All countries in every region -- large or small, strong or weak -- are vulnerable to terrorism and its consequences. They all stand to benefit from a strategy to counter it. They all have a role to play in preventing it and responding to the challenges as they evolve.

It is also essential that the government as soon as possible,devise a Comprehensive national anti terrorism strategy and enact a law ,building on national consensus if possible.

By adopting and implementing a comprehensive counter-terrorism strategy, our Government will have a historic opportunity to confront he vicious scrouge of terrorism and demonstrate its resolve to challenge and eradicate and eliminate it.

Operation Zarb-e-Azb

Operation Zarb-e-Azb is a joint military offensive conducted by the Pakistan Armed Forces against various militant groups, including the Tehrik-i-Taliban Pakistan (TTP), the Islamic Movement of Uzbekistan, the East Turkestan Islamic Movement, Lashkar-e-Jhangvi, al-Qaeda, Jundallah and the Haqqani network. The operation was launched on 15 June 2014 in North Waziristan along the Pakistan-Afghanistan border as a renewed effort against militancy in the wake of the 8 June attack on Jinnah International Airport in Karachi, for which the TTP and the IMU claimed responsibility. Part of the war in North-West Pakistan, up to 30,000 Pakistani soldiers were involved in Zarb-e-Azb, described as a "comprehensive operation" to flush out all foreign and local militants hiding in North Waziristan.
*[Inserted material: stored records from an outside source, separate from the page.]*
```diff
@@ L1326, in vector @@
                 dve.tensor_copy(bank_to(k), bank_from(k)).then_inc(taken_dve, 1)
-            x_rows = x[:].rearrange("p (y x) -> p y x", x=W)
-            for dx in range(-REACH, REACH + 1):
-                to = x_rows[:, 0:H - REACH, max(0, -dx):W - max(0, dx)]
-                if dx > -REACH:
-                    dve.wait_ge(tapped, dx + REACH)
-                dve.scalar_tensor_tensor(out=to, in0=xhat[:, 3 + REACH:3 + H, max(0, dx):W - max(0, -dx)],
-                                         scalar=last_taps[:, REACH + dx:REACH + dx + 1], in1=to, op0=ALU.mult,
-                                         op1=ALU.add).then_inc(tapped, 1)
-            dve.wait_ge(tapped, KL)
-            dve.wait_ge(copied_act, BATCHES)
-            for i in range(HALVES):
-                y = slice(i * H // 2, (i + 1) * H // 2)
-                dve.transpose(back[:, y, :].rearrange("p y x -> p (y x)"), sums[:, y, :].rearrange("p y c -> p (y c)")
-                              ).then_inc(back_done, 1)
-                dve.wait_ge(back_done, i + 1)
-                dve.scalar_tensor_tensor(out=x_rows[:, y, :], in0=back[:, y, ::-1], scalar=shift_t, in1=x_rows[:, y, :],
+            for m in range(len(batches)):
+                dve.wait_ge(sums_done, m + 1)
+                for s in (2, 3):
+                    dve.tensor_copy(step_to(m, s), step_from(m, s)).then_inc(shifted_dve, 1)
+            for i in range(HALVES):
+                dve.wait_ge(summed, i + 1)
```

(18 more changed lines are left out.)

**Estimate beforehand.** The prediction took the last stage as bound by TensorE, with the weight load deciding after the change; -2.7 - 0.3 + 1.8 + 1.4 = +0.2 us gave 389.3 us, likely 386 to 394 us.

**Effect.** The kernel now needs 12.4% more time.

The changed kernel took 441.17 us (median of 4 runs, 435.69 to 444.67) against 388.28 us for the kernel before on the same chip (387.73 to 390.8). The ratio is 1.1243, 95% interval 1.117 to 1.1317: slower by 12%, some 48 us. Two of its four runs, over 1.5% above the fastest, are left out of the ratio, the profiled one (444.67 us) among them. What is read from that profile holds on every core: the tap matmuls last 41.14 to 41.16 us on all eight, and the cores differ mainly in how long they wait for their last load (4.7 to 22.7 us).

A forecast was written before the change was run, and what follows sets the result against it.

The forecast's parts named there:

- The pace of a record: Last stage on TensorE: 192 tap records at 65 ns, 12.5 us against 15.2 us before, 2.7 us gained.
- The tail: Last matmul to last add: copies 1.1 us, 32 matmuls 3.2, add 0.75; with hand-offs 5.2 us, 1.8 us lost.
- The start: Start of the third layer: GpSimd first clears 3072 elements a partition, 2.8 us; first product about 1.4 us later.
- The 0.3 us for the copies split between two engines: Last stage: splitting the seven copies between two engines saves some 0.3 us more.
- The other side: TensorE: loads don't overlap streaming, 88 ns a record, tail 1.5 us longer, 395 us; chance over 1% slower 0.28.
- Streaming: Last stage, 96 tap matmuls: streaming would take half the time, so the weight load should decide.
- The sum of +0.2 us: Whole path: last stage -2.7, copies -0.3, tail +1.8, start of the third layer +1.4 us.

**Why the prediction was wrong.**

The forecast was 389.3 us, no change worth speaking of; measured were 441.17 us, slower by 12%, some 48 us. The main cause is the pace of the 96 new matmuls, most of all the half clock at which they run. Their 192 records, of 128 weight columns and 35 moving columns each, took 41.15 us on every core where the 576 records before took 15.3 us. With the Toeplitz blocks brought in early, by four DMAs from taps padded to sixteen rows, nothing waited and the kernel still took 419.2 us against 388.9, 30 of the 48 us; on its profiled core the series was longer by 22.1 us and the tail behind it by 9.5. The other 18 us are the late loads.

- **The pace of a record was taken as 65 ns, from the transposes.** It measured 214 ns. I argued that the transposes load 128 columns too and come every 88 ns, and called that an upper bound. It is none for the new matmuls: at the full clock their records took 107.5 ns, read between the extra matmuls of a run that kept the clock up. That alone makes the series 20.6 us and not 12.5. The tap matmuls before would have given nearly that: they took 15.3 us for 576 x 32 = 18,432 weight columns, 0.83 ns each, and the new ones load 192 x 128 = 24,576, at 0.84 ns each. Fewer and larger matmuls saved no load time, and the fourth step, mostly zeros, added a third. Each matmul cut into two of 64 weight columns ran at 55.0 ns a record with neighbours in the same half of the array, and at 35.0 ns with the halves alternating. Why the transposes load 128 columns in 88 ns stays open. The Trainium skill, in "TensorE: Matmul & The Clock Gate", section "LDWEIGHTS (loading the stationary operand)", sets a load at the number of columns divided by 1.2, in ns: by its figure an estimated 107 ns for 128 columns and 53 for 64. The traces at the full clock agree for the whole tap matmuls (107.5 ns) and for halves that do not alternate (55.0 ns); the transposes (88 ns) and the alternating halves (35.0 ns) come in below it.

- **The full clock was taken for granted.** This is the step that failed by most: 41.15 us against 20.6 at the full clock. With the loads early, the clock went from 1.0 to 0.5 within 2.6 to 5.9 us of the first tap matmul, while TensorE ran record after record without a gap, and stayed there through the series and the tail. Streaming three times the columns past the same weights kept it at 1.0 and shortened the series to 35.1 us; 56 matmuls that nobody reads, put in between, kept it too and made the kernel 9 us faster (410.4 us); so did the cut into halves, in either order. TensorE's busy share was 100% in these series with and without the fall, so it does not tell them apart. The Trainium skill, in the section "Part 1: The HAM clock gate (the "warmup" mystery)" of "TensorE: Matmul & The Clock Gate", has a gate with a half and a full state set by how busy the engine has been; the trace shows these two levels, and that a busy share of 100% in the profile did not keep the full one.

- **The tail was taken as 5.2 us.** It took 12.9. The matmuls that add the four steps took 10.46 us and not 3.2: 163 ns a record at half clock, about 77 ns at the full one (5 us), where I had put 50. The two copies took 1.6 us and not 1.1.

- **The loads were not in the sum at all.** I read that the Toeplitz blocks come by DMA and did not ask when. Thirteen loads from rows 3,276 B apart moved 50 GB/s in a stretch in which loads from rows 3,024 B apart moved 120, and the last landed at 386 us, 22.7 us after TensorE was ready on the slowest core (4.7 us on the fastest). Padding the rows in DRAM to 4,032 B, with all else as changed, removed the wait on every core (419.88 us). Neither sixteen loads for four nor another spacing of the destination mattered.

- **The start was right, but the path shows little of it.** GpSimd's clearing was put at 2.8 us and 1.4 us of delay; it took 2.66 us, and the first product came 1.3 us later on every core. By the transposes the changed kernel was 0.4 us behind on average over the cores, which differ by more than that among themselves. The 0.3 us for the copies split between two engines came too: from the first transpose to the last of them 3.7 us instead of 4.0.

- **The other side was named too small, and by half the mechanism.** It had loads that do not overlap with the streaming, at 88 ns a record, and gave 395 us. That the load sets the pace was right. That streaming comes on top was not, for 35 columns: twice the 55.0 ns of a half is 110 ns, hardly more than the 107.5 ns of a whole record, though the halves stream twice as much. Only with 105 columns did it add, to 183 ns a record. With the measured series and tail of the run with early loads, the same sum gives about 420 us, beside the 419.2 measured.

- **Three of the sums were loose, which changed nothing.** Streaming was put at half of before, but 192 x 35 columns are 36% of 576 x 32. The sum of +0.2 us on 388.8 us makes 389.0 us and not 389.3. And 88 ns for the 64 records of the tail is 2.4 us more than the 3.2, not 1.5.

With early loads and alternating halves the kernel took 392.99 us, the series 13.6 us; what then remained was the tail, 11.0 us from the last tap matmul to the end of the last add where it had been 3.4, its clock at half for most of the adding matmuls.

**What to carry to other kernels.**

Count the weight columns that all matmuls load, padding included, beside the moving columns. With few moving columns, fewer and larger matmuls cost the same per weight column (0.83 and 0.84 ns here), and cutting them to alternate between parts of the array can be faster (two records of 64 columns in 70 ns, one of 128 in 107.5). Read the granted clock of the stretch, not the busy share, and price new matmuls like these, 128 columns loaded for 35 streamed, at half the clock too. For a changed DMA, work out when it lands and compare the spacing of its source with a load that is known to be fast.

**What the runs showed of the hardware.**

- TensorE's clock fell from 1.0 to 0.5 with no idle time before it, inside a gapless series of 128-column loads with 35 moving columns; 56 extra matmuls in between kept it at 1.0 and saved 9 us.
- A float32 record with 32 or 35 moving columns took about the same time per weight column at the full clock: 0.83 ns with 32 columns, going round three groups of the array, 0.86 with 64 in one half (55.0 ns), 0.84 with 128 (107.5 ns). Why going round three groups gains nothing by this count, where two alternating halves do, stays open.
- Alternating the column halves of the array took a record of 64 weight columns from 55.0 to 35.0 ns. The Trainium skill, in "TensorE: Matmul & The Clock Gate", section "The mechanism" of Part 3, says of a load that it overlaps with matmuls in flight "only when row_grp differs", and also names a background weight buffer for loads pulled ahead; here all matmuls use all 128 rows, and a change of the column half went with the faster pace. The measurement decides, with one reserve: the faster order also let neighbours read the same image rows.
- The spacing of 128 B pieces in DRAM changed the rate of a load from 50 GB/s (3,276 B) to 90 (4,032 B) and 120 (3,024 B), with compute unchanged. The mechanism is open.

The operation has received widespread support from the Pakistani political, defence and civilian sectors. As a consequence, the overall security situation improved and terrorist attacks in Pakistan dropped to a six-year low since 2008.

For the first time, the Pakistani military implemented a military strategy called "Seek, Destroy, Clear, Hold." The Pakistani military will seek the target. Once found, it will be destroyed. When destroyed, the infrastructure, bodies and weapons will be cleared and the area will be held both during this time and after its completion to ensure post-operation security and infrastructure rebuilding and/or area rehabilitation. The Seek and Destroy component is from the Vietnam War whereas the Clear and hold component is from the Iraq War. The Pakistani military combined the two doctrines as a single doctrine for the operation to be successful.

Operation Radd-ul-Fasaad

Operation Radd-ul-Fasaad launched by Pakistan Army on 22nd Feb 2017— Radd-ul-Fasaad which translates roughly to 'elimination of discord' — will aim at indiscriminately eliminating the "residual/latent threat of terrorism", consolidating the gains made in other military operations, and further ensuring the security of Pakistan's borders, Pakistan Air Force, Pakistan Navy, Civil Armed Forces (CAF) and other security and law enforcing agencies (LEAs) will actively participate in and 'intimately support' the armed forces' efforts to eliminate the menace of terrorism from the country

The effort entails conduct of Broad Spectrum Security / Counter-Terrorism (CT) operations by Rangers in Punjab, continuation of ongoing operations across the country, and focus on more effective border security management"Countrywide de-weaponisation and explosive control are additional cardinals of the effort. Pursuance of National Action Plan will be the hallmark of this operation. he federal government had approved a request forwarded by the Government of Punjab for the deployment of Rangers personnel in the province.

Punjab Govt had requested the federal government to deploy over 2,000 Rangers personnel in the province, who would be given policing powers to conduct intelligence-based operations (IBOs) against militants, wherever required and with full authority.